Вице-президент Военной коллегии Российской империи генерал-аншеф Мусин-Пушкин В. П.
Число, размашистая, витиеватая подпись, чернильный оттиск печати.
– Оставайтесь с нами, пообедаете, поручик. – Егоров поднял глаза на стоявшего офицера.
– Прошу прощения, ваше превосходительство, но, к крайнему своему сожалению, вынужден отказаться, – проговорил тот извиняющимся тоном. – Мне ещё до вечера к двум адресатам нужно успеть. Распишитесь, пожалуйста, в получении.
– Это то, что я думаю? – спросил Гусев, глядя на уносившийся прочь санный возок.
– Ждёт нас дорога дальняя, Серёга, море Хвалынское и грозный Кавказ, – ответил другу Алексей. – Пойдём с близкими посидим, нескоро они нас опять увидят.
Сборы заняли три дня. Утепляли, готовили к дальней дороге большую повозку и две лёгкие пролётки, поставленные на полозья.
– За Воронежем лучше на Борисоглебск сворачивайте, – советовал Кулгунин. – Там две сотни вёрст хода и большой тракт на Астрахань будет, вы по нему как раз до самого Царицына доедете, ну а дальше как раз развилка на Астрахань и Кавказ.
Ранним утром двадцать четвёртого января Егоров с Гусевым прощались с близкими.
– Всё-всё, заходите в дом, глядите, как морозит сильно, не дай Бог застудитесь, – вытирая слёзы у Катарины, проговорил Алексей.
– Береги себя, Лёшенька, – прошептала та. – И возвращайся домой. Будем за вас молиться.

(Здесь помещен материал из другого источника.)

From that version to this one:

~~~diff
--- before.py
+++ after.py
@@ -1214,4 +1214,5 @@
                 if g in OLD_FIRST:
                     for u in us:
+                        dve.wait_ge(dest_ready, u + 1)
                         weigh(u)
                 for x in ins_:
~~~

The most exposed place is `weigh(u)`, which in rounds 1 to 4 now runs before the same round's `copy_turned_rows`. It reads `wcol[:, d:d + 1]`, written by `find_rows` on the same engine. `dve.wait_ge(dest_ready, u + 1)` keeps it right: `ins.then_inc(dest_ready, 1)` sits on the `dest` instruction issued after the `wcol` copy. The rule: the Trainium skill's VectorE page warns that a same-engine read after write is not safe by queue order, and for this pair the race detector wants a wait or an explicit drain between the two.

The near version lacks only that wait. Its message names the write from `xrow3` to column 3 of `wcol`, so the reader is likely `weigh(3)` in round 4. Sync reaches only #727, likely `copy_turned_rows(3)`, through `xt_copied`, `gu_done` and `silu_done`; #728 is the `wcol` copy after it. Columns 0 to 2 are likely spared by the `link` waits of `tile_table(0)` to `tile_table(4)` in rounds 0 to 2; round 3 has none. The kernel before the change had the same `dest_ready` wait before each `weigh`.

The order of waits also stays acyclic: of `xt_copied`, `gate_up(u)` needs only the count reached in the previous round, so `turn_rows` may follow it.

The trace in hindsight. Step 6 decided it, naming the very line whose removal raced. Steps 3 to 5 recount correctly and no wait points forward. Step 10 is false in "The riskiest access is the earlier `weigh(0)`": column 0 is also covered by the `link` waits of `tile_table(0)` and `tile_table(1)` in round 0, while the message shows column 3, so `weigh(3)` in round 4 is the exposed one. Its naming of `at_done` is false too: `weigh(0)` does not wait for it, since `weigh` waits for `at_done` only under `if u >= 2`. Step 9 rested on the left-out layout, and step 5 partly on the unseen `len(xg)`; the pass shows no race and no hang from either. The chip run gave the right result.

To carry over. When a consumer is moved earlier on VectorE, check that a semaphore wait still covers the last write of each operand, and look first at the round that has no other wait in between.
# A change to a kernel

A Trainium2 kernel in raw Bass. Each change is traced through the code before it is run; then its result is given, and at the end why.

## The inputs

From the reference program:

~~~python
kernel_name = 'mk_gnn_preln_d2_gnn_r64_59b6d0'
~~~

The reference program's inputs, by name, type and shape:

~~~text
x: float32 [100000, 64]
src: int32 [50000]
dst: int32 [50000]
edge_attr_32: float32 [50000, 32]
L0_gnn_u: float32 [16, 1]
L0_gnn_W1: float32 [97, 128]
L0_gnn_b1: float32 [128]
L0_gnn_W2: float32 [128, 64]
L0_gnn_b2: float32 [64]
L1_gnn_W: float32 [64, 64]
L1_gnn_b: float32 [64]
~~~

– Хорошо, родная. – Тот поцеловал жену и открыл дверцу повозки. – Всех обнимаем! Ждите, скоро вернёмся!
– Но-о! Пошли-и! – крикнул Никита, и застоявшиеся упряжные рванули с места.
– Всё-таки ещё два тулупа засунули, – проворчал Алексей, приминая зимнюю одёжу. – И так ведь сами в шубах, а кроме них, вон сколько тёплых вещей внутри, не развернёшься.
– Ну не выкидывать же их было, – сказал Гусев. – Беспокоятся за нас. Обещал, что сильно гнать не будем, а на ночлег на постоялых дворах будем вставать.
– Тут уж всё на откуп Никите и Макаровичу, – ответил Егоров. – Им виднее, как лучше ехать. Спешить нужды пока никакой нет, до весеннего бездорожья, я надеюсь, уж должны будем успеть калмыцкую степь проскочить.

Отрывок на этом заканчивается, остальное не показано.